I wouldn't say the classic one sample (including paired) and two-sample equal variance t-tests are exactly obsolete, but there's a plethora of alternatives that have excellent properties and in many cases they should be used.
Nor would I say the ability to rapidly perform Wilcoxon-Mann-Whitney tests on large samples – or even permutation tests – is recent, I was doing both routinely more than 30 years ago as a student, and the capability to do so had been available for a long time at that point.
While it's vastly easier to code a permutation test – even from scratch – than it once was$^dagger$, it wasn't difficult even then (if you had code to do it once, modifications to do it under different circumstances – different statistics, different data, etc – were straightforward, generally not requiring a background in programming).

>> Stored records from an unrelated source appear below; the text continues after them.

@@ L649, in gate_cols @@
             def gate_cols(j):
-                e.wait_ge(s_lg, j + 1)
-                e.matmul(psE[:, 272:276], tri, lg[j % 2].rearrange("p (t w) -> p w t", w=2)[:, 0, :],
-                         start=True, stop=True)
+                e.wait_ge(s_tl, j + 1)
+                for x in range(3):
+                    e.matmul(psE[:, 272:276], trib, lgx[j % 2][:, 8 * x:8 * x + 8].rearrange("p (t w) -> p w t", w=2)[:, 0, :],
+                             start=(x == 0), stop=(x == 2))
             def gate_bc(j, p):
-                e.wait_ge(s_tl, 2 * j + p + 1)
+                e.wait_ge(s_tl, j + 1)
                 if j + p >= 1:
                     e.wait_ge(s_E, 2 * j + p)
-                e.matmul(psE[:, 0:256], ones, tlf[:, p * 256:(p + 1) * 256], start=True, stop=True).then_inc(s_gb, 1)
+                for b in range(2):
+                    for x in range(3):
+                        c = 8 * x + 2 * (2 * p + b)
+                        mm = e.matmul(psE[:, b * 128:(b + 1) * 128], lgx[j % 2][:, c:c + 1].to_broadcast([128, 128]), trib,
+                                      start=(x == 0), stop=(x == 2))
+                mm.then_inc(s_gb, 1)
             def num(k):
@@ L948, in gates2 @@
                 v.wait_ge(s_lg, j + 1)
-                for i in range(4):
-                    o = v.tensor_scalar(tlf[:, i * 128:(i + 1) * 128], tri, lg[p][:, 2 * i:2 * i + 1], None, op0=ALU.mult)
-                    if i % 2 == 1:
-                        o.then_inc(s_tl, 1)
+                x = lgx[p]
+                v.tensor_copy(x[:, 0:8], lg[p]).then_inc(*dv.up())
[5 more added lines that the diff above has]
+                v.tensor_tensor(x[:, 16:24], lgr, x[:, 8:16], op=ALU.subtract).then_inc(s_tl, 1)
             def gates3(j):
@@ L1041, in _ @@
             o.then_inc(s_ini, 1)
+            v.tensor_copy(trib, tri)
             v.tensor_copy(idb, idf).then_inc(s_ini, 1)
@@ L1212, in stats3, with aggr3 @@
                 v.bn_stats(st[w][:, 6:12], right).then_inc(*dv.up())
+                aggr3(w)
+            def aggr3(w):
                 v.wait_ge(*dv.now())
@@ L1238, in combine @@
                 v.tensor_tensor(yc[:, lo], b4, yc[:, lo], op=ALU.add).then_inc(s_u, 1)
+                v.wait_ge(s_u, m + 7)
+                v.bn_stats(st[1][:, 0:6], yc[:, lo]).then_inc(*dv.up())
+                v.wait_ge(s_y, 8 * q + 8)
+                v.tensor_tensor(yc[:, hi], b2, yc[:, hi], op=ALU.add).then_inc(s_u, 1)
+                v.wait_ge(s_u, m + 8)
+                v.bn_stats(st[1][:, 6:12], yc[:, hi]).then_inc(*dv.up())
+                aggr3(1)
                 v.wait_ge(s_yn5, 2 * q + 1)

So here are some alternatives, and why they can help:
Welch-Satterthwaite – when you're not confident variances will be close to equal (if sample sizes are the same, the equal variance assumption is not critical)

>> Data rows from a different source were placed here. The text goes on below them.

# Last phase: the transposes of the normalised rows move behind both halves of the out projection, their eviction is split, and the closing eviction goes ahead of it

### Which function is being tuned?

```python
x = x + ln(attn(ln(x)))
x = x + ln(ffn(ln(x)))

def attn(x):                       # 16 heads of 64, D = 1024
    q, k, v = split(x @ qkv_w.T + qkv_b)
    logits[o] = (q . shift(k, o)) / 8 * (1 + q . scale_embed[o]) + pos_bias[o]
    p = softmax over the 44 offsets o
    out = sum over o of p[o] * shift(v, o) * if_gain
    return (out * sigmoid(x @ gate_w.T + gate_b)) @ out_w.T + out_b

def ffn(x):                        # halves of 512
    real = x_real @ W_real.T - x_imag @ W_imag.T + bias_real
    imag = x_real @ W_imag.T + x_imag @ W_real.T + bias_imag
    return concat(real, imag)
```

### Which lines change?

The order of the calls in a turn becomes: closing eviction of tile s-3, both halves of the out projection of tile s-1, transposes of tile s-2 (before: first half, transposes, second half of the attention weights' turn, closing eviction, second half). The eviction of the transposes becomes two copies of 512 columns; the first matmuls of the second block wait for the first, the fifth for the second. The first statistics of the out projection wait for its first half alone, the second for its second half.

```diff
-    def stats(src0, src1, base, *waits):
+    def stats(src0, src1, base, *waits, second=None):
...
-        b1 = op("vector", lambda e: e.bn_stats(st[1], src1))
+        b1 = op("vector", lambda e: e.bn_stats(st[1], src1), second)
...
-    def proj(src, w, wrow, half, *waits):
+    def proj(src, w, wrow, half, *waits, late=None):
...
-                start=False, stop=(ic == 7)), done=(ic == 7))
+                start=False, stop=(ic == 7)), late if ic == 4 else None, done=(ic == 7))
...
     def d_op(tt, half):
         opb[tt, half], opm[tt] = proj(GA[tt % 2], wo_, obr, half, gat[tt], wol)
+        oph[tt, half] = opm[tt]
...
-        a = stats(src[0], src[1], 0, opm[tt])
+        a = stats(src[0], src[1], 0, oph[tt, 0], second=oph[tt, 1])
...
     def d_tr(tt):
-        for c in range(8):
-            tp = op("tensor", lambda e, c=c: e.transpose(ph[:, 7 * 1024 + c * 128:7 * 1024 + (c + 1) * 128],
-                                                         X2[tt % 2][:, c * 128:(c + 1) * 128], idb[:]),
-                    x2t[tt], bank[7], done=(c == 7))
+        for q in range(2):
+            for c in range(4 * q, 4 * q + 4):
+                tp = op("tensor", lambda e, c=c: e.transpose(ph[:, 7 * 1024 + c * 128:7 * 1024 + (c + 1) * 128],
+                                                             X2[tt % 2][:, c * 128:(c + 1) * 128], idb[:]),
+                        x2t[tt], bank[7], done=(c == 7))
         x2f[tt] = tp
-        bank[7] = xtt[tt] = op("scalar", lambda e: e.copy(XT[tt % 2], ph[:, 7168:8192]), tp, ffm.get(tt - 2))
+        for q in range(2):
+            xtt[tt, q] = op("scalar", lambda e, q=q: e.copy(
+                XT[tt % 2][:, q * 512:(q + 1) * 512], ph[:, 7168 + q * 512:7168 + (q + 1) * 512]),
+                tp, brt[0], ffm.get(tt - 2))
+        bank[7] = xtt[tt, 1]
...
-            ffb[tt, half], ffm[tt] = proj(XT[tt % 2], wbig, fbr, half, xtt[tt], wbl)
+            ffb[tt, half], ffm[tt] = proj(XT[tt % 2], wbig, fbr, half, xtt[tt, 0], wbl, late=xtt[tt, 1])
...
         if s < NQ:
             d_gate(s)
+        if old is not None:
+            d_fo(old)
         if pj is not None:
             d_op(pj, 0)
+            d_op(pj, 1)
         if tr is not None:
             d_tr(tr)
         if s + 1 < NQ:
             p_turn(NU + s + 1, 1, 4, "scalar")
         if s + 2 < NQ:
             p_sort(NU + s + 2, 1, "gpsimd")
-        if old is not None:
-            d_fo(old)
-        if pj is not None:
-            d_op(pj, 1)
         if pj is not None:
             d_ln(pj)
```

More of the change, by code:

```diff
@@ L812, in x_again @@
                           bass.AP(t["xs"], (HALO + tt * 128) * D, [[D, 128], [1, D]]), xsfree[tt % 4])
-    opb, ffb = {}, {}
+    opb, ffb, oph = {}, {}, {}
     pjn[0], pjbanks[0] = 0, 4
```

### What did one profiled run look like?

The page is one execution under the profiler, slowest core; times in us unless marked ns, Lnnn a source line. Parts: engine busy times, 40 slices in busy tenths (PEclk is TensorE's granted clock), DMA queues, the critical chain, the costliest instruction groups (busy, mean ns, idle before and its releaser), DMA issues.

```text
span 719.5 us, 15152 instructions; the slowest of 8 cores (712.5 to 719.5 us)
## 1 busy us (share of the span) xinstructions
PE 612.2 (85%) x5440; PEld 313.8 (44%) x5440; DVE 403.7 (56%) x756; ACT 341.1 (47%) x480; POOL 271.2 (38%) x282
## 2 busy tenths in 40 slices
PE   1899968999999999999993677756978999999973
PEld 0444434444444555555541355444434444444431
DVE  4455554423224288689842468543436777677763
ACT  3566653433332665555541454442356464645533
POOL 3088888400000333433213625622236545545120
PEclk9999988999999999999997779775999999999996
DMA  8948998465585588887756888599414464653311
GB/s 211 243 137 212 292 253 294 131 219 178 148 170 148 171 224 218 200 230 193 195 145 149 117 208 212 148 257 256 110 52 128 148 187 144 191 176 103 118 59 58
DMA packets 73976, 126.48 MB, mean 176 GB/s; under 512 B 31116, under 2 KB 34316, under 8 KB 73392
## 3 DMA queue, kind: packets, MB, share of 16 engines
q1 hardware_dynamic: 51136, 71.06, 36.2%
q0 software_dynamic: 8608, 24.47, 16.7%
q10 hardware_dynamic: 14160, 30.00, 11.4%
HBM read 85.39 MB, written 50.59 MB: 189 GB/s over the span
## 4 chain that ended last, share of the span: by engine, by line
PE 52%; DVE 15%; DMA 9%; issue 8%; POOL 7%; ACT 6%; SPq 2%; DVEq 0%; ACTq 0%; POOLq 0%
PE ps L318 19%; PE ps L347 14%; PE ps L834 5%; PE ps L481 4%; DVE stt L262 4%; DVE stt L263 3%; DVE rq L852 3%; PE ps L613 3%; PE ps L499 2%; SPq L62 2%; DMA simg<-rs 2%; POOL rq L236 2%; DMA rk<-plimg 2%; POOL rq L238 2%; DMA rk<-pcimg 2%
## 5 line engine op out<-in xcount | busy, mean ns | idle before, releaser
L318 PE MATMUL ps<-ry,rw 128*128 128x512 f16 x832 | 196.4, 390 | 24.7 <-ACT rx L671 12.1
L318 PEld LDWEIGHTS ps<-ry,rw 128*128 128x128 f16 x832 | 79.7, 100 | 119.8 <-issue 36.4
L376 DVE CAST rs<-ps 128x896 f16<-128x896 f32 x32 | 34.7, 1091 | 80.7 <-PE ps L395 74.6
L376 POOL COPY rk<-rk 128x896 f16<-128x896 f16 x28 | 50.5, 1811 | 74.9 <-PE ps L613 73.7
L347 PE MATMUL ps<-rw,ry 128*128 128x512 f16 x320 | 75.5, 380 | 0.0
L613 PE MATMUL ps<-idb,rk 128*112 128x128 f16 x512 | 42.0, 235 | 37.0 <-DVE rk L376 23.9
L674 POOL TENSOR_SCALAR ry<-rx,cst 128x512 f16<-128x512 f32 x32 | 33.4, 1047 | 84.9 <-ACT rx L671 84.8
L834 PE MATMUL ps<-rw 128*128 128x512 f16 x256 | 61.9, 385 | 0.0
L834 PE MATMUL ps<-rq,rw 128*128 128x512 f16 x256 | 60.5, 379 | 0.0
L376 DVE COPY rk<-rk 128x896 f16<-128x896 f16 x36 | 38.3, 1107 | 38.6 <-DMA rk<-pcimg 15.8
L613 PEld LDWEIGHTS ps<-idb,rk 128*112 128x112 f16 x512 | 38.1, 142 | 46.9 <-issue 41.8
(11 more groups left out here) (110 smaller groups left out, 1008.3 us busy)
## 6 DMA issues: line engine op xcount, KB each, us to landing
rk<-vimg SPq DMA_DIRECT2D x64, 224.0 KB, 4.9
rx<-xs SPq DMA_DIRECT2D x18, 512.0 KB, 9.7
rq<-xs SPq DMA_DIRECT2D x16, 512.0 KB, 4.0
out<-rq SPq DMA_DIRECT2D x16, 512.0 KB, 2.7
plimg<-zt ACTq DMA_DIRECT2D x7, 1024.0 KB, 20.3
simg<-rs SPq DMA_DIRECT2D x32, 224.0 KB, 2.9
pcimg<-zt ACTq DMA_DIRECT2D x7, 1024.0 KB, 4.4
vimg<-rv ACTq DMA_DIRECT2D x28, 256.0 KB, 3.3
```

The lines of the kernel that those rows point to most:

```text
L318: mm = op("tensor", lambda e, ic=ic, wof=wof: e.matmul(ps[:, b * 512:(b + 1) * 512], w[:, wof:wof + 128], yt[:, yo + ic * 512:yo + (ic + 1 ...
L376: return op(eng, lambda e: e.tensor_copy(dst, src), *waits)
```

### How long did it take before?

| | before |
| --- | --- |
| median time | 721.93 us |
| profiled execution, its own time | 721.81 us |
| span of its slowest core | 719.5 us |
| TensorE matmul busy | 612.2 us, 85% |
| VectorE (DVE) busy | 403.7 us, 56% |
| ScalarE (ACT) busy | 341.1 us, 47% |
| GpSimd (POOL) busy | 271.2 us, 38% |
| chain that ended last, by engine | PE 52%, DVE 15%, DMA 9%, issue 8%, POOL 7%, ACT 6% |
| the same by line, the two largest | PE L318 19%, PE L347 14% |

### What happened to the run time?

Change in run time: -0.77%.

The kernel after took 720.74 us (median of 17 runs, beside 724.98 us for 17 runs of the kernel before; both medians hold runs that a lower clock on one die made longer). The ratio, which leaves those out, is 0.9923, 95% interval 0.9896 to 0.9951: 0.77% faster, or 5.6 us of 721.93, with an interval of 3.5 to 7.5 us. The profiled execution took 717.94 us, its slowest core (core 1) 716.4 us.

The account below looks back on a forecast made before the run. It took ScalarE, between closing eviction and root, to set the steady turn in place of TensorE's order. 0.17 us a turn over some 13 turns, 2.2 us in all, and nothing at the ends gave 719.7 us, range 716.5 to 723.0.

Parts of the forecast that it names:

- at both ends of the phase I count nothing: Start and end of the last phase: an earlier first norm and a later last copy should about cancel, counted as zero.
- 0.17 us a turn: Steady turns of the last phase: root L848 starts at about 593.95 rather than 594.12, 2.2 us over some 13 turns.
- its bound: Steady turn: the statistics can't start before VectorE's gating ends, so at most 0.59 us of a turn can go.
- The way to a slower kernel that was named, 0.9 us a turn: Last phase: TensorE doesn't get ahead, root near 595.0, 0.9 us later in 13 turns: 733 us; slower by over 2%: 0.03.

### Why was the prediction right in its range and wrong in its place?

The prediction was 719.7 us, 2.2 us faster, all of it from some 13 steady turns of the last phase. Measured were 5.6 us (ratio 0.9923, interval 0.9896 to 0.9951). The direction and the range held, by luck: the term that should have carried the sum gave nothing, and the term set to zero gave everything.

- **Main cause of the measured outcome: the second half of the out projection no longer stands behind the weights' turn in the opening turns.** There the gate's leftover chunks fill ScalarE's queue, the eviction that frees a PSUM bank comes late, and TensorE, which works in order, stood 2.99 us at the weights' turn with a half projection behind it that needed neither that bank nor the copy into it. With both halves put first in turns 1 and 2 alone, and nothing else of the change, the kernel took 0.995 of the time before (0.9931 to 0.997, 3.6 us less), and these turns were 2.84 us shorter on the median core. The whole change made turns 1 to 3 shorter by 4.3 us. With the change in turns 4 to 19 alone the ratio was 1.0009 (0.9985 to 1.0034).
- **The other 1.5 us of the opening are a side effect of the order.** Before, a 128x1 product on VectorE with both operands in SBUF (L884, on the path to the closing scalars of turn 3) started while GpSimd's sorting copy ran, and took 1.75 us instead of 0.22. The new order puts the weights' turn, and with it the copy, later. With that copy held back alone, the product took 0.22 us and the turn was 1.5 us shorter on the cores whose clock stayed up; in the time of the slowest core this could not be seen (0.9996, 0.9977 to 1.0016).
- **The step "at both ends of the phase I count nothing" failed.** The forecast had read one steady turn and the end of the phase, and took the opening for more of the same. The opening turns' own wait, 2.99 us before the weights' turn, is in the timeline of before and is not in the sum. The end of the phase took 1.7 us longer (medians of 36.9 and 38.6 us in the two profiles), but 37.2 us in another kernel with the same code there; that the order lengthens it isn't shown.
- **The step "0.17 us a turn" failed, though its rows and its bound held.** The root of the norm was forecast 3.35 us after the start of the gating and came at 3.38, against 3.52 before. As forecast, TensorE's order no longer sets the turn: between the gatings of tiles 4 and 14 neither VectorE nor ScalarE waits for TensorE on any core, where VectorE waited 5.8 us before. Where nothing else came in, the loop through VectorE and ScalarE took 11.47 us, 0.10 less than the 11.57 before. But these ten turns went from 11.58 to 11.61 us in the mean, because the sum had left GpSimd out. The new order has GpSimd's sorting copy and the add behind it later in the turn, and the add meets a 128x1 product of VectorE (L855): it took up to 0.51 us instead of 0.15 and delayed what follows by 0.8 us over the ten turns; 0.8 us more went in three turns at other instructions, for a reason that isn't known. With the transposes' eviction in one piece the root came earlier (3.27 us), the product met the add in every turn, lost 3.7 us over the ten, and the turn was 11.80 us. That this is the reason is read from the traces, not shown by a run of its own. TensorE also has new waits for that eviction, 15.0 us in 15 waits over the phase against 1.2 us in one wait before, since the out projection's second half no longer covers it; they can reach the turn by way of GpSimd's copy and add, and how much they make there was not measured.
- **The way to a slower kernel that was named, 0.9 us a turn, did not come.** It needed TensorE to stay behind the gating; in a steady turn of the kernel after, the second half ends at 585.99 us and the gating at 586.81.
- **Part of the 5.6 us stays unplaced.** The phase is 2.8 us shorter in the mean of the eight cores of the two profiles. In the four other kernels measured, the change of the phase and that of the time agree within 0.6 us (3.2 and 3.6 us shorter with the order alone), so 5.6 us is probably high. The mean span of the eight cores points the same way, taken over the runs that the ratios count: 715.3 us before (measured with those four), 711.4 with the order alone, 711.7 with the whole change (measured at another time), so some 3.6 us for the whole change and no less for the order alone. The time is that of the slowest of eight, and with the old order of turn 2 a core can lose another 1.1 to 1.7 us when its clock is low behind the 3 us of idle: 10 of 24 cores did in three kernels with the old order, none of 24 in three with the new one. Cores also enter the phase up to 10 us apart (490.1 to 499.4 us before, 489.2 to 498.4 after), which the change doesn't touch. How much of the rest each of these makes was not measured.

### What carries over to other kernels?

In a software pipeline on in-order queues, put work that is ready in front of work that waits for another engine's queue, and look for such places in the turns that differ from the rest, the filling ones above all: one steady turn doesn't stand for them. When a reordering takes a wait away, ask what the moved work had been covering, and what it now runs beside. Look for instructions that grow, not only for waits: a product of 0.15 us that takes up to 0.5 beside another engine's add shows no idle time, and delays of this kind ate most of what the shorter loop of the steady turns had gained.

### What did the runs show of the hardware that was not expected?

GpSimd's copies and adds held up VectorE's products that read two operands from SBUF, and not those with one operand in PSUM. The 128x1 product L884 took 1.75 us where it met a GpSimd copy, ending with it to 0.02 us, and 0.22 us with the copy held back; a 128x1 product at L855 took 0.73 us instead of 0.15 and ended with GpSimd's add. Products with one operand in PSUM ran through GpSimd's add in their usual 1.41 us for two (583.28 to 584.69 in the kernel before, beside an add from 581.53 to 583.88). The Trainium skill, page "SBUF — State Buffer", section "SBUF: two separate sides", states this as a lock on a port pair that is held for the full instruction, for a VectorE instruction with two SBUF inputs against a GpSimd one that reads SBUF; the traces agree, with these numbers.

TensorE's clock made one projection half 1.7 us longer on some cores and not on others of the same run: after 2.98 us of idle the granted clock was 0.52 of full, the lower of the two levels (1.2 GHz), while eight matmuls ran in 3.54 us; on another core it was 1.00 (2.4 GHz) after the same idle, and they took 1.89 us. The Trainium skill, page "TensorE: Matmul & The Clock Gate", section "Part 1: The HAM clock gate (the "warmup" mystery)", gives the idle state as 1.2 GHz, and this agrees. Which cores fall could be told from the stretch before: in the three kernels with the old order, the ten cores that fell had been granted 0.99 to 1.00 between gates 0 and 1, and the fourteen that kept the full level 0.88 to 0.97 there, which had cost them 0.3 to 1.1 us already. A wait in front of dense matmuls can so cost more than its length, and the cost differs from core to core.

Wilcoxon-Mann-Whitney – Excellent if tails are normal or heavier than normal, particularly under cases that are close to symmetric. If tails tend to be close to normal a permutation test on the means will offer slightly more power.
robustified t-tests – there are a variety of these that have good power at the normal but also work well (and retain good power) under heavier tailed or somewhat skew alternatives.
GLMs – useful for counts or continuous right skew cases (e.g. gamma) for example; designed to deal with situations where variance is related to mean.
random effects or time-series models may be useful in cases where there's particular forms of dependence
Bayesian approaches, bootstrapping and a plethora of other important techniques which can offer similar advantages to the above ideas. For example, with a Bayesian approach it's quite possible to have a model that can account for a contaminating process, deal with counts or skewed data, and handle particular forms of dependence, all at the same time.
While a plethora of handy alternatives exist, the old stock standard equal variance two-sample t-test can often perform well in large, equal-size samples as long as the population isn't very far from normal (such as being very heavy tailed/skew) and we have near-independence.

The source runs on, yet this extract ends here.